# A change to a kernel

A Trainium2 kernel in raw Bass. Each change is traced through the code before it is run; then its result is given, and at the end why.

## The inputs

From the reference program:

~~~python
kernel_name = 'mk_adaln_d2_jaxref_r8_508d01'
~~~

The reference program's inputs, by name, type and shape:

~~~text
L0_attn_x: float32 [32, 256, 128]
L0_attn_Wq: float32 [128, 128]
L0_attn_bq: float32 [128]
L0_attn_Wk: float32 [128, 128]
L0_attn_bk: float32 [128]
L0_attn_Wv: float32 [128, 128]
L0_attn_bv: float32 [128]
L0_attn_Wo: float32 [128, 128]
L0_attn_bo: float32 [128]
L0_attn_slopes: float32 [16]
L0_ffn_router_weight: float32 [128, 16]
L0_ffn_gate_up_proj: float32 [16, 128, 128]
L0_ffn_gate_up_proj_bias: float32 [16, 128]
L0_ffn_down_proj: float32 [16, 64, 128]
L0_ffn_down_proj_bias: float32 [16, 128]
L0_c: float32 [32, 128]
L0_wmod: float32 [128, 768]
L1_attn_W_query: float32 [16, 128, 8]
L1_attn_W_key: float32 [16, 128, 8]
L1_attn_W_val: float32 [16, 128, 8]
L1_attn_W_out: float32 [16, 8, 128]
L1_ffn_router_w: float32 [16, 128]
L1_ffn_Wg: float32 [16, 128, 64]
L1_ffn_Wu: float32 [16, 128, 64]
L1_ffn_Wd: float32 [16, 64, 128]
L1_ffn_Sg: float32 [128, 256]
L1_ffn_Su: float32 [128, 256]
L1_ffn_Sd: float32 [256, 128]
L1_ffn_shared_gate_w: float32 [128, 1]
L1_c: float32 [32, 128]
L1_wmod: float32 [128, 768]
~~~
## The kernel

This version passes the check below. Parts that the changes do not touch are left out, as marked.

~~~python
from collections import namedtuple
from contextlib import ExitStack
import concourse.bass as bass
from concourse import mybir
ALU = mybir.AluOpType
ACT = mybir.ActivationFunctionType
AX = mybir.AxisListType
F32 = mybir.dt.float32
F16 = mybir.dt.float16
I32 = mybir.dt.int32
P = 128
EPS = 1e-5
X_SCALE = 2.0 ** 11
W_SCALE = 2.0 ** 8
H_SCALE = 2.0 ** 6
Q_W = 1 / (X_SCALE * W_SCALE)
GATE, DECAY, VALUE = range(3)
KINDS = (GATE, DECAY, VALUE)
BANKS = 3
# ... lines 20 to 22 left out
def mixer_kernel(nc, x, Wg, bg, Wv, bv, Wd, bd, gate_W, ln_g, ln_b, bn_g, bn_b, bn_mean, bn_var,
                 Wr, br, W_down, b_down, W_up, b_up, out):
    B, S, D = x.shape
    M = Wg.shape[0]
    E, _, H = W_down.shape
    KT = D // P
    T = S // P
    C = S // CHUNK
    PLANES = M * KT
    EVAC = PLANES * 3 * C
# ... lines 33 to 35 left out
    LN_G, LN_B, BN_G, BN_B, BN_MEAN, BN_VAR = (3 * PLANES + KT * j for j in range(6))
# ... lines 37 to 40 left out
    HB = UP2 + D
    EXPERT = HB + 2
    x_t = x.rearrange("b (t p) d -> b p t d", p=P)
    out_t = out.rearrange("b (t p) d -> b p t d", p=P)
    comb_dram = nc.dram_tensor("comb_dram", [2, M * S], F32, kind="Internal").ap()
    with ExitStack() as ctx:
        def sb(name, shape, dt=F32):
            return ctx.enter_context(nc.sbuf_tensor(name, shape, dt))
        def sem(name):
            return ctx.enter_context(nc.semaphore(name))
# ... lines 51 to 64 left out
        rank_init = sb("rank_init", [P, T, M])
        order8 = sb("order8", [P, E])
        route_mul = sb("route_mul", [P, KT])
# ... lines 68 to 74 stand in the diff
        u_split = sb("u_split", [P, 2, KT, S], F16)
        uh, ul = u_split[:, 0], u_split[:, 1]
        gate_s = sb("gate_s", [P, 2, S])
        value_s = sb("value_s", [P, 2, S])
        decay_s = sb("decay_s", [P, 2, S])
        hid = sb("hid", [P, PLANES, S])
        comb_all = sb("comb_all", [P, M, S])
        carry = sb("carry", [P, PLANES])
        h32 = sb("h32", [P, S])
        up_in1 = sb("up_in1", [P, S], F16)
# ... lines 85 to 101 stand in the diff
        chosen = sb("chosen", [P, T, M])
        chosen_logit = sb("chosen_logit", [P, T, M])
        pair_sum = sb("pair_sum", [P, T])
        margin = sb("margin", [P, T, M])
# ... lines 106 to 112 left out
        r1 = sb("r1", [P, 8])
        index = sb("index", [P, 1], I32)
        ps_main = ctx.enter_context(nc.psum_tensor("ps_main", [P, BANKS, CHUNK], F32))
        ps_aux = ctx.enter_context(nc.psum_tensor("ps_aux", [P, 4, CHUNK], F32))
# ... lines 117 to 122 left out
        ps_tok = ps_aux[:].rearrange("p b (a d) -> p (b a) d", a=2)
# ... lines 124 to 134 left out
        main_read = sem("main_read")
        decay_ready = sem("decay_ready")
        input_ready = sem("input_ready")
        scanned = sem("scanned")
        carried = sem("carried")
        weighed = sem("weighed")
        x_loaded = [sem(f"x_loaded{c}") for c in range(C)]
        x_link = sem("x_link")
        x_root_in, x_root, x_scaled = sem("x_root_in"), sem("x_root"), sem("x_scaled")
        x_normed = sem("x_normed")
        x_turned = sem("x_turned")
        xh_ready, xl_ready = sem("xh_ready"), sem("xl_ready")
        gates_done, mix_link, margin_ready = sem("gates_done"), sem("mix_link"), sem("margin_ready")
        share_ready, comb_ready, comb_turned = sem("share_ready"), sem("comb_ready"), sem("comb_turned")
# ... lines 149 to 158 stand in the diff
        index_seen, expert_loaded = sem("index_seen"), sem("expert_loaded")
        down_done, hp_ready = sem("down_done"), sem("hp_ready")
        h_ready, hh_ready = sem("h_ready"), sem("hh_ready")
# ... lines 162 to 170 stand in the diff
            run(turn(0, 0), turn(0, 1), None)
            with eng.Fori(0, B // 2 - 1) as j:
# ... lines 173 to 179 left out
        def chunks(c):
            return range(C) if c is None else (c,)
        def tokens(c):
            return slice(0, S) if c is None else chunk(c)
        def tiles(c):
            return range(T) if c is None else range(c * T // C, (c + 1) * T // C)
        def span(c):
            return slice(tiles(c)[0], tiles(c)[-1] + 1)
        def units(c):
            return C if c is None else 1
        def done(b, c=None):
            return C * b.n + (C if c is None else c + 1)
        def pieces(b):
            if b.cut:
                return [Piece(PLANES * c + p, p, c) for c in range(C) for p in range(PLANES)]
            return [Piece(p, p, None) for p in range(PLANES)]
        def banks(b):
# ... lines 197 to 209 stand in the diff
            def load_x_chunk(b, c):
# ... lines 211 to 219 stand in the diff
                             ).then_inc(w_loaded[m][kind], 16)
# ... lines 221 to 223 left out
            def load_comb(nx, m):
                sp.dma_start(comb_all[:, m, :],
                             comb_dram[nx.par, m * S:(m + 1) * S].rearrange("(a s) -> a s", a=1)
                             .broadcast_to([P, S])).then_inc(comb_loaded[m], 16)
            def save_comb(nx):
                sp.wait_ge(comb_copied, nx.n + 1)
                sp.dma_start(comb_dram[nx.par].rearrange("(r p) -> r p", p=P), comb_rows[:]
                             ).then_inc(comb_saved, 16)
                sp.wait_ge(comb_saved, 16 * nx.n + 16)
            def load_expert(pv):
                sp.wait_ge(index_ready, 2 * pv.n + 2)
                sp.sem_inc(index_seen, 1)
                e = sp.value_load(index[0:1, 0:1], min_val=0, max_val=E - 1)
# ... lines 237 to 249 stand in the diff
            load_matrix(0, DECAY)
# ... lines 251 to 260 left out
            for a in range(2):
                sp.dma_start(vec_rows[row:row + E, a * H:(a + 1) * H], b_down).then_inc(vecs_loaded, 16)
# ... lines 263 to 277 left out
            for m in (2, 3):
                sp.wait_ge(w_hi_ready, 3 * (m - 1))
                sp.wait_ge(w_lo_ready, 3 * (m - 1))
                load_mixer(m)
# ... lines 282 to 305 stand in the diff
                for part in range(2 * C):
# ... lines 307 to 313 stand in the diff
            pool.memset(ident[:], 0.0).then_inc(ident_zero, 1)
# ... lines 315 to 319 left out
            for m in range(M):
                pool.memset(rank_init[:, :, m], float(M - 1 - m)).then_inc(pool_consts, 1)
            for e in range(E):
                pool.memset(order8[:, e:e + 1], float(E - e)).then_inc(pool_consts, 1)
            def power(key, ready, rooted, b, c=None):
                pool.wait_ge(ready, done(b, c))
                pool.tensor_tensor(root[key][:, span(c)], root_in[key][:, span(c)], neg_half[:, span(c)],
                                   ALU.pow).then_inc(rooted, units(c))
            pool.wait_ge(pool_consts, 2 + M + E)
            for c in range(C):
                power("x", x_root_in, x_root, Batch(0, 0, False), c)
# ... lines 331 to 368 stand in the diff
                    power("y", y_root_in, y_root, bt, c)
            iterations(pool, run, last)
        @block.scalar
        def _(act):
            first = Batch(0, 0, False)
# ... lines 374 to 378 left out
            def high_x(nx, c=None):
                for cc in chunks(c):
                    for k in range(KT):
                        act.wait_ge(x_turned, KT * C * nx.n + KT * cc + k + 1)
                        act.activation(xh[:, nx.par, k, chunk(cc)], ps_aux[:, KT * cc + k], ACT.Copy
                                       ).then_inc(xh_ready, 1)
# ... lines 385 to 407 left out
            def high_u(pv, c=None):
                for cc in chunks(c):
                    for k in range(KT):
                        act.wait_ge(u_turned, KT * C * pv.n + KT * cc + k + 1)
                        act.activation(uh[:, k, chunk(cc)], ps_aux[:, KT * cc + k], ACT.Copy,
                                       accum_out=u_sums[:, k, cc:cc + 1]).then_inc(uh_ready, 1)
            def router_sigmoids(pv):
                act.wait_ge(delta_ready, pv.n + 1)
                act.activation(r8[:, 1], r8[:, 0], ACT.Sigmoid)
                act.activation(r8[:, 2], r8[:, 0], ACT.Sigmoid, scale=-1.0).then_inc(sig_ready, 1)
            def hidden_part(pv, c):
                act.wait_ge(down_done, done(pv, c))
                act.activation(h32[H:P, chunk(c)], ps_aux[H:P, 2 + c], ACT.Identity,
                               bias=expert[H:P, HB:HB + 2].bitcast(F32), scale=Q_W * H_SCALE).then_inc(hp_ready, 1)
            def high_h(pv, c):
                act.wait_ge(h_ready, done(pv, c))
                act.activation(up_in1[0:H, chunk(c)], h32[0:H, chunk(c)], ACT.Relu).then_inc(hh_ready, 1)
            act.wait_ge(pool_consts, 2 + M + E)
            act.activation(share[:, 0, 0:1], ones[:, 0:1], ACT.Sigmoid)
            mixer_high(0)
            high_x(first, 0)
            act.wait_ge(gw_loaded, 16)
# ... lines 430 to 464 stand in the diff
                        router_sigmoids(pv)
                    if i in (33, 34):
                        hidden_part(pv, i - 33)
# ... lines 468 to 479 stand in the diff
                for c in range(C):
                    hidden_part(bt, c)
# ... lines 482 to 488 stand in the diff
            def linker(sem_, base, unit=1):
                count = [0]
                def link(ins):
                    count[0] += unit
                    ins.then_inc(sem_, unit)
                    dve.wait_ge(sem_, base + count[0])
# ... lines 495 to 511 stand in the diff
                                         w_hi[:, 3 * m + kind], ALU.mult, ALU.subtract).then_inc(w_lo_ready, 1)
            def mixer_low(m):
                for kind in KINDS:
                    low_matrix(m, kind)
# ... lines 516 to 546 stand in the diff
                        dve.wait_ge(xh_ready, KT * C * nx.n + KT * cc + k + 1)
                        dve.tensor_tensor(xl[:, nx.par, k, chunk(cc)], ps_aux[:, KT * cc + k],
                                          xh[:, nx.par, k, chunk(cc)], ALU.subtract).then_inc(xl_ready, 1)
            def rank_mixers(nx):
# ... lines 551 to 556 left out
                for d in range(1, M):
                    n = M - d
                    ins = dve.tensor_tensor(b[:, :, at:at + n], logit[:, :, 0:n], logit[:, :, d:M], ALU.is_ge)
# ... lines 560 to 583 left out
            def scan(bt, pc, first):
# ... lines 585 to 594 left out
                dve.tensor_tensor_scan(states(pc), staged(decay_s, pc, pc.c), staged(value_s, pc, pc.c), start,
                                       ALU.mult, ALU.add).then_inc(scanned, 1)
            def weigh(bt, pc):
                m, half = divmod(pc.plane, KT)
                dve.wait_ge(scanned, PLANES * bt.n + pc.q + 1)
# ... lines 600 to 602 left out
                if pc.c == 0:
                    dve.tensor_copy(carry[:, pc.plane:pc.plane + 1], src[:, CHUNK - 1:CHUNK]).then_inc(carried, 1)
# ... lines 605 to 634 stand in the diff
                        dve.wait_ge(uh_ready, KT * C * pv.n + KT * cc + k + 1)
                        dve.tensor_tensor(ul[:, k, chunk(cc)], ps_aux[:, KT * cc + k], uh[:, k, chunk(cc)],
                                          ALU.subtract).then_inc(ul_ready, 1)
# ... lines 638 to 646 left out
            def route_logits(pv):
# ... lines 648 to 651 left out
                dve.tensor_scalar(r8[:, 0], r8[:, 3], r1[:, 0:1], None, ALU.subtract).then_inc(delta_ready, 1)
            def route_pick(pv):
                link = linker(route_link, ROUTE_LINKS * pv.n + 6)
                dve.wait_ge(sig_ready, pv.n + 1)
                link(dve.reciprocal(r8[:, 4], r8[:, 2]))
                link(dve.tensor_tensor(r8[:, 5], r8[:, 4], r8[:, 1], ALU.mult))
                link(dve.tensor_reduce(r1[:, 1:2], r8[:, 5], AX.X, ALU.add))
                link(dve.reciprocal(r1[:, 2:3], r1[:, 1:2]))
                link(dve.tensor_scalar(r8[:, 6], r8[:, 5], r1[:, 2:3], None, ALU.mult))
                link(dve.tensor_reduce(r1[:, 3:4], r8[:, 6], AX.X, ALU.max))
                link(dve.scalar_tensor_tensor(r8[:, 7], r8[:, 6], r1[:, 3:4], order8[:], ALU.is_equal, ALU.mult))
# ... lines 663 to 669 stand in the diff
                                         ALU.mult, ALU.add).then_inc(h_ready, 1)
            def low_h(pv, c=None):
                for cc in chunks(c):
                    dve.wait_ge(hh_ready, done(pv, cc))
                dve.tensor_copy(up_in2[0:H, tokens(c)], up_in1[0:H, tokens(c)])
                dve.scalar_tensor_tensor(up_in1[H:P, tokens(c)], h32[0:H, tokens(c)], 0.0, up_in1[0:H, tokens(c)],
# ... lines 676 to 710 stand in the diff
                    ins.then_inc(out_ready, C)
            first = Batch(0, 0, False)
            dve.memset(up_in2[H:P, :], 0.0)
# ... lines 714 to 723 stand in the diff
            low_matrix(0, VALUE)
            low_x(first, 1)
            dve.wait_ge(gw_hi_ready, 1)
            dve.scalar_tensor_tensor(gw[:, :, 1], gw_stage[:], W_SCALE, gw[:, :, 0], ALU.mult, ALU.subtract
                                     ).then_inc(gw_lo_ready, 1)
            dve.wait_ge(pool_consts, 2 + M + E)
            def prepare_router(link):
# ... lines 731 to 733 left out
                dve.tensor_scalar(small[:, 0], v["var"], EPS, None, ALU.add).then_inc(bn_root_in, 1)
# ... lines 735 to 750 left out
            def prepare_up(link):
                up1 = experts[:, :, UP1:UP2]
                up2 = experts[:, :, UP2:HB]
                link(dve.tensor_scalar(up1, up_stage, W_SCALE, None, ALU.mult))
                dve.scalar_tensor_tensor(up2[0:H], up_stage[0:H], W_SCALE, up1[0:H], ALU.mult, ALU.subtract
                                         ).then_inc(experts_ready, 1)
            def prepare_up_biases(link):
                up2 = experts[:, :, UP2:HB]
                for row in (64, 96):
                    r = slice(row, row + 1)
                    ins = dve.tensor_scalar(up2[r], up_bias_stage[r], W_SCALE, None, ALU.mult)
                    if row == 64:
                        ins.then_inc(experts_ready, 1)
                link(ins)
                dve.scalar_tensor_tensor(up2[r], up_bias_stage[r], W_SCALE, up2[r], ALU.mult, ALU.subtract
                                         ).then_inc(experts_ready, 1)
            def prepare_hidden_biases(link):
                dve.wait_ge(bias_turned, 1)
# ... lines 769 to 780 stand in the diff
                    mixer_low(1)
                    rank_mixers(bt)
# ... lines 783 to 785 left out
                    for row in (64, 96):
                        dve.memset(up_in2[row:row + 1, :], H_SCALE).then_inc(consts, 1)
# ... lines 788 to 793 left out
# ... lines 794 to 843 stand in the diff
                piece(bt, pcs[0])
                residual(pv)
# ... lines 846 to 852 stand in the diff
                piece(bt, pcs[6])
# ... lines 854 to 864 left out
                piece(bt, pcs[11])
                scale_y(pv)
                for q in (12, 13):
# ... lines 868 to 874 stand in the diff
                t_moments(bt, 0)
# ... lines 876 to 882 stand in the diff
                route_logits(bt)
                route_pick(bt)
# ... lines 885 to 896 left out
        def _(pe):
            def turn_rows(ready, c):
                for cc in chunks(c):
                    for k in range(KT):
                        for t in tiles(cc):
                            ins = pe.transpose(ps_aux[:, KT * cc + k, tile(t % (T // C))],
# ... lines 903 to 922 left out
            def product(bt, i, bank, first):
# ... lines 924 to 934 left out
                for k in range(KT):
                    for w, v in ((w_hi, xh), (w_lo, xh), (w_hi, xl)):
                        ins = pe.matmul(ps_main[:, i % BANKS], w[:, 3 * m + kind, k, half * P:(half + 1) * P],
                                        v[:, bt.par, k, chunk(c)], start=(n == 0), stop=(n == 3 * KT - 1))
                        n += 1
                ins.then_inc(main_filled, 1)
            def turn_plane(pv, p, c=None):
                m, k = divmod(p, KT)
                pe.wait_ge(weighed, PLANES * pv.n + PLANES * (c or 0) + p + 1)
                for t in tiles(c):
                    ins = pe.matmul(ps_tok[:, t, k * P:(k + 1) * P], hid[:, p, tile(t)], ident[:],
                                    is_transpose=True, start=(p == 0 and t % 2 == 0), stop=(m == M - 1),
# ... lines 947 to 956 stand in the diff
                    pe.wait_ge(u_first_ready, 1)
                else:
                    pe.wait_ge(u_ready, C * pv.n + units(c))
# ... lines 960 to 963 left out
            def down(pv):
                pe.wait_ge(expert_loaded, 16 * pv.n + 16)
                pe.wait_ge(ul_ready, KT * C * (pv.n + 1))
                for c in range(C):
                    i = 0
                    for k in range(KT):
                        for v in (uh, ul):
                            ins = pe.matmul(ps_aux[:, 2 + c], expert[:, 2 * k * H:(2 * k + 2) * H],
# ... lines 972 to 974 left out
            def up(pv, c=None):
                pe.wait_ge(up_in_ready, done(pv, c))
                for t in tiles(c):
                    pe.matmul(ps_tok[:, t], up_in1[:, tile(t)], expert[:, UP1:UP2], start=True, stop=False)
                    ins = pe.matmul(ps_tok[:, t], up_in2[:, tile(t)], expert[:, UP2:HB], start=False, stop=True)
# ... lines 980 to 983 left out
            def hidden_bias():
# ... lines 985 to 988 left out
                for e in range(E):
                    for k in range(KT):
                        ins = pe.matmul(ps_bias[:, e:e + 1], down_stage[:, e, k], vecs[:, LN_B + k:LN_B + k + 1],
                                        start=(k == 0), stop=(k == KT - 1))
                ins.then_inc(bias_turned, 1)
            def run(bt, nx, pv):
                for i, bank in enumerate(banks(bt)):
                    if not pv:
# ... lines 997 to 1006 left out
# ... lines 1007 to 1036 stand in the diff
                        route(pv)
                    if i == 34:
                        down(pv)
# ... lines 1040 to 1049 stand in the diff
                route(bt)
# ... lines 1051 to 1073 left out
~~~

WORK ITEM: Above are the lines; repeat exactly the ones from the line containing "The reference program's" down to the line containing "L0_ffn_gate_up_proj_bias: float32 [16, 128]", both inclusive.

EXERCISE RESPONSE:
The reference program's inputs, by name, type and shape:

~~~text
L0_attn_x: float32 [32, 256, 128]
L0_attn_Wq: float32 [128, 128]
L0_attn_bq: float32 [128]
L0_attn_Wk: float32 [128, 128]
L0_attn_bk: float32 [128]
L0_attn_Wv: float32 [128, 128]
L0_attn_bv: float32 [128]
L0_attn_Wo: float32 [128, 128]
L0_attn_bo: float32 [128]
L0_attn_slopes: float32 [16]
L0_ffn_router_weight: float32 [128, 16]
L0_ffn_gate_up_proj: float32 [16, 128, 128]
L0_ffn_gate_up_proj_bias: float32 [16, 128]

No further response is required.